Una vez que los otros se hubieron marchado, Mike había limpiado todo con una pulcritud que era sólo hábito; funcionaba como un piloto automático; su mente estaba a un millón de kilómetros y a veintisiete años de distancia. Vació los ceniceros, sacó las botellas vacías (camuflándolas con una capa de basura para que Carole no se escandalizara) y guardó las latas retornables en una caja detrás de su escritorio. Luego fue en busca de la escoba para barrer los restos de la botella que Eddie había roto.
Cuando la mesa estuvo limpia, fue a la hemeroteca para recoger las revistas esparcidas. Mientras ejecutaba esas simples tareas, su mente revisó los relatos que habían contado, concentrándose, tal vez, en lo que no había sido dicho. Ellos creían haberlo recordado todo; probablemente en el caso de Bill y de Beverly era casi cierto. Pero había más. Les volvería a la memoria… si se les concedía tiempo. En 1958 no habían tenido oportunidad de prepararse. Aunque hablaban interminablemente (las charlas sólo habían sido interrumpidas por la pelea a pedradas, y el único acto de heroísmo grupal, en Neibolt Street), tal vez se habrían reducido a eso, a fin de cuentas. Hasta aquel 14 de agosto en que Henry y sus amigos los habían perseguido, obligándolos a entrar en las cloacas.
Quizá debía habérselo dicho, pensó, mientras ponía en su sitio la última de las revista. Pero algo se oponía fuertemente a la idea; la voz de la Tortuga, quizá. Tal vez eso era parte del asunto; tal vez, también esa sensación de circularidad. Quizá ese último acto iba a repetirse de algún modo actualizado. Él tenía linternas y cascos de mineros cuidadosamente guardados para usar al día siguiente; había conseguido los planos de las cloacas y los sistemas de drenaje que había en el mismo armario. Sin embargo, a los once años, todas las discusiones y todos los planes, a medio cocinar o no, habían quedado en la nada. Al final, simplemente se habían visto perseguidos hasta las cloacas, arrojados a la confrontación siguiente. ¿Ocurriría otra vez lo mismo? Mike había llegado a creer que la fe y el poder eran intercambiables. ¿Y si la verdad última era aún más simple? ¿Y si no había acto de fe posible hasta que uno se veía rudamente arrojado al aullante medio de las cosas, como un recién nacido que saliera disparado del vientre materno sin paracaídas? Una vez iniciada la caída, uno se veía obligado a creer en el paracaídas, en la existencia, ¿no? Y tirar de la argolla durante la caída se convertía en la declaración final sobre el tema, de un modo u otro.

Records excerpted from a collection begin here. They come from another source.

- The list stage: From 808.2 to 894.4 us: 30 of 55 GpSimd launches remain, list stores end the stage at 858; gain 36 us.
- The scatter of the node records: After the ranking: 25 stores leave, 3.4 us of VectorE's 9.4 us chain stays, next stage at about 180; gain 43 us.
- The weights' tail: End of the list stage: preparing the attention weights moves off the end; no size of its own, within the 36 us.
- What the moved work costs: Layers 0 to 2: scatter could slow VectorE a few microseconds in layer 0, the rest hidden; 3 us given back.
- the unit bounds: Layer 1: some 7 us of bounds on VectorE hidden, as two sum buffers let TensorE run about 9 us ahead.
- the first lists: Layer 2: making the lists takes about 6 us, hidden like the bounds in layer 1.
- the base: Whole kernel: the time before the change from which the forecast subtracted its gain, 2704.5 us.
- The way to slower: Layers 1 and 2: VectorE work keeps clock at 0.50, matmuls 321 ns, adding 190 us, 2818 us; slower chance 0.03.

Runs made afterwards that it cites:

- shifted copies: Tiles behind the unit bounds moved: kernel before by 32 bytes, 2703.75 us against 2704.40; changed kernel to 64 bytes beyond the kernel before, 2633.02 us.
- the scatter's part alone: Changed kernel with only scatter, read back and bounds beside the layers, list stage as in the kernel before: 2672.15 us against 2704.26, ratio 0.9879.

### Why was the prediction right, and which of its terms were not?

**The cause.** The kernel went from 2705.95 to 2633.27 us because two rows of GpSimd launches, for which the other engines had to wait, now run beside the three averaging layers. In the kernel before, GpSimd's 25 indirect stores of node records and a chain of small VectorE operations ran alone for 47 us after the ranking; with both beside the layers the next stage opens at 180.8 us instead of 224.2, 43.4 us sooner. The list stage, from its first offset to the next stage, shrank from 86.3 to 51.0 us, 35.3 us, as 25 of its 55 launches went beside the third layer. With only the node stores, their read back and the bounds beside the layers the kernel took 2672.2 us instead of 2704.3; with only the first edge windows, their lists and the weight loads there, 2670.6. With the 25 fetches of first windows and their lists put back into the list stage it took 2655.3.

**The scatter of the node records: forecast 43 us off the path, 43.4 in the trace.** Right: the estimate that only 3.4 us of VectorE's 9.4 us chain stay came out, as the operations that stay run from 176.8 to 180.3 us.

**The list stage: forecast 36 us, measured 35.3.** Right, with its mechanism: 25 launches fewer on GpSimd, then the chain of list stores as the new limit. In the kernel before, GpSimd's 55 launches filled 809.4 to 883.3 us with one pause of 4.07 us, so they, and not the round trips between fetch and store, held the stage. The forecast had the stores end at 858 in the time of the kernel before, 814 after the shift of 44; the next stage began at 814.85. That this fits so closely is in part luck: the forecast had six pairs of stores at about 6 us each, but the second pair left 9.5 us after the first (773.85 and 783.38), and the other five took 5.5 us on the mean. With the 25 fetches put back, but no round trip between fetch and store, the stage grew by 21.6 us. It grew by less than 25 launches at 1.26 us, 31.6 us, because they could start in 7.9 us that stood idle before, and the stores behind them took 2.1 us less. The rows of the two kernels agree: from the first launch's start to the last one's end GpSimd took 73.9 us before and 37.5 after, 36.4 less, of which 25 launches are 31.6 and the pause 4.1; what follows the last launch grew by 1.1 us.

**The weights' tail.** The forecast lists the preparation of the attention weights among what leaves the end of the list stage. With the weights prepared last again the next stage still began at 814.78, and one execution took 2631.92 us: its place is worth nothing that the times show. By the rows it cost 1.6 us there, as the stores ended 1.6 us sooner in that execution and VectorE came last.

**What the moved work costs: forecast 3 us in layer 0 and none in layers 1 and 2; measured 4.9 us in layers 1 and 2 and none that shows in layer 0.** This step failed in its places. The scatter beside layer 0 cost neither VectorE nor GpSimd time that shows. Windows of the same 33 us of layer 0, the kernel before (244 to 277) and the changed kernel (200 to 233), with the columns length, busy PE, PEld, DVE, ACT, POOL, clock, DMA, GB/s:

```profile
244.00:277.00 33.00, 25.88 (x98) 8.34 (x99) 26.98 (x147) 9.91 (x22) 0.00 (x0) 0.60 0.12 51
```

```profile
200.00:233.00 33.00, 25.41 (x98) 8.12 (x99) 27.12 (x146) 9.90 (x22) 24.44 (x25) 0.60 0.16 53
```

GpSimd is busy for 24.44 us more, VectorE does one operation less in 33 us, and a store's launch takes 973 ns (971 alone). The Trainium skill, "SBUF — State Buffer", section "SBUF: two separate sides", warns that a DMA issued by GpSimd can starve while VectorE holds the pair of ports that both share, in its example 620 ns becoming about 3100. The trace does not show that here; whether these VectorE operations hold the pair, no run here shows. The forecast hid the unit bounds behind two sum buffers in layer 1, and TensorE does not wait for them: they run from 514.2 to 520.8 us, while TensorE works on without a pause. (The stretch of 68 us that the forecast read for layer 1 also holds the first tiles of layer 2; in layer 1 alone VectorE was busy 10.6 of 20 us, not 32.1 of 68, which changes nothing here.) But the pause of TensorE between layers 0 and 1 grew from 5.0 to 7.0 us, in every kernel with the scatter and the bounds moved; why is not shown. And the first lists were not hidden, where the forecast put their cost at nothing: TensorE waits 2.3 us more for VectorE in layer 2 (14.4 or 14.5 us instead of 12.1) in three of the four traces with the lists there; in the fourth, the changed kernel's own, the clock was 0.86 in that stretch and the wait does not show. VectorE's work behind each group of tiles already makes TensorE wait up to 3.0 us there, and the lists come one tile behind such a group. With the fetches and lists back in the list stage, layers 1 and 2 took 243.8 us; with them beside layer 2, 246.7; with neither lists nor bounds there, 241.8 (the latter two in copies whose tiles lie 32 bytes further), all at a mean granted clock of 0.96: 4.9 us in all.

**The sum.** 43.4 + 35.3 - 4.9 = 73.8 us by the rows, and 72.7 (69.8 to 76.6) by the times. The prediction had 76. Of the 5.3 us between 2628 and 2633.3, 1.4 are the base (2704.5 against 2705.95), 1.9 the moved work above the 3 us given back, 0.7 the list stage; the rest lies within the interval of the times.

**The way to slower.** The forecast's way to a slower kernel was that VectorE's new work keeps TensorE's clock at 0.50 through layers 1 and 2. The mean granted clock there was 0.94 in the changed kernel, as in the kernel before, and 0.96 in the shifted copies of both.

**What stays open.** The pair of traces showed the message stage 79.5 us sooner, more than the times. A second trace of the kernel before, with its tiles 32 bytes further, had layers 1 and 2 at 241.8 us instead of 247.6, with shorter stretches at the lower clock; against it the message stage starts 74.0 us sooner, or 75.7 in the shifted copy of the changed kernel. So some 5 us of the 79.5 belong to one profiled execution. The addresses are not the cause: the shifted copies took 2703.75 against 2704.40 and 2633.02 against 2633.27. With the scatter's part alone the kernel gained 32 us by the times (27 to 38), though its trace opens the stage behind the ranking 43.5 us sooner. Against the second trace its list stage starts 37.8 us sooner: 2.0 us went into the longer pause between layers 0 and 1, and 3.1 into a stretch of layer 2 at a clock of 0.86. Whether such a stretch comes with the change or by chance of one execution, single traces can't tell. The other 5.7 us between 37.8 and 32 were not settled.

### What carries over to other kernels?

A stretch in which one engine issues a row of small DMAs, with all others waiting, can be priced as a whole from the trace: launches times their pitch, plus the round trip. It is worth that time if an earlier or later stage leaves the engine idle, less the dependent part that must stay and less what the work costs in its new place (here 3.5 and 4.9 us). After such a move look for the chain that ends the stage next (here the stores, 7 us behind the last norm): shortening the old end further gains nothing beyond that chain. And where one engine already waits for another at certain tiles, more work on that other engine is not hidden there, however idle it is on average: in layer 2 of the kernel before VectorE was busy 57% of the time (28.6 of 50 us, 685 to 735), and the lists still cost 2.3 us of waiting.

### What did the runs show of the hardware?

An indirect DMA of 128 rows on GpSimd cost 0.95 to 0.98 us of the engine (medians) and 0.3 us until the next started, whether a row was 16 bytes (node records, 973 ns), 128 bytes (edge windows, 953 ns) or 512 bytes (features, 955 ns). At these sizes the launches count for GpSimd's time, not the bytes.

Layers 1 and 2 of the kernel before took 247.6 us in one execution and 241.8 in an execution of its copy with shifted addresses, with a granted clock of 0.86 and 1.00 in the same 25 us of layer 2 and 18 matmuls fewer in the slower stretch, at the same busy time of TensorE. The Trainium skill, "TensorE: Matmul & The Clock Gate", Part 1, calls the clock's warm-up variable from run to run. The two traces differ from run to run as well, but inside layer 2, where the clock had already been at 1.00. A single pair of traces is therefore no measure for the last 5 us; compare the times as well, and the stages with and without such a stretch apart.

Por Dios, si es Fulton Sheen con la cara negra, pensó Mike, sonriendo.
Mike limpiaba, ordenaba y pensaba, mientras otra parte de su cerebro esperaba que, al terminar, el cansancio lo obligara a dormir por unas horas. Pero cuando terminó, por fin, se encontró más despierto que nunca. Entonces fue a la única sección cerrada, detrás de su despacho, y abrió la puerta de alambre tejido con una llave de su llavero. Esa sección, supuestamente a prueba de fuego cuando la puerta estaba cerrada, contenía los libros valiosos de la biblioteca: ediciones incunables, libros firmados por escritores ya fallecidos, asuntos históricos relacionados con la ciudad y documentos personales de los pocos escritores que habían vivido y trabajado en Derry. Si todo aquello terminaba bien, Mike tenía la esperanza de convencer a Bill de que donara sus manuscritos a la Biblioteca Pública de Derry. Mientras caminaba por el tercer pasillo del sector, sintiendo el familiar olor a polvo y a papel viejo pensó: Cuando muera, creo que me iré con un carnet de biblioteca en una mano y un sello de PLAZO VENCIDO en la otra. Bueno, hay cosas peores.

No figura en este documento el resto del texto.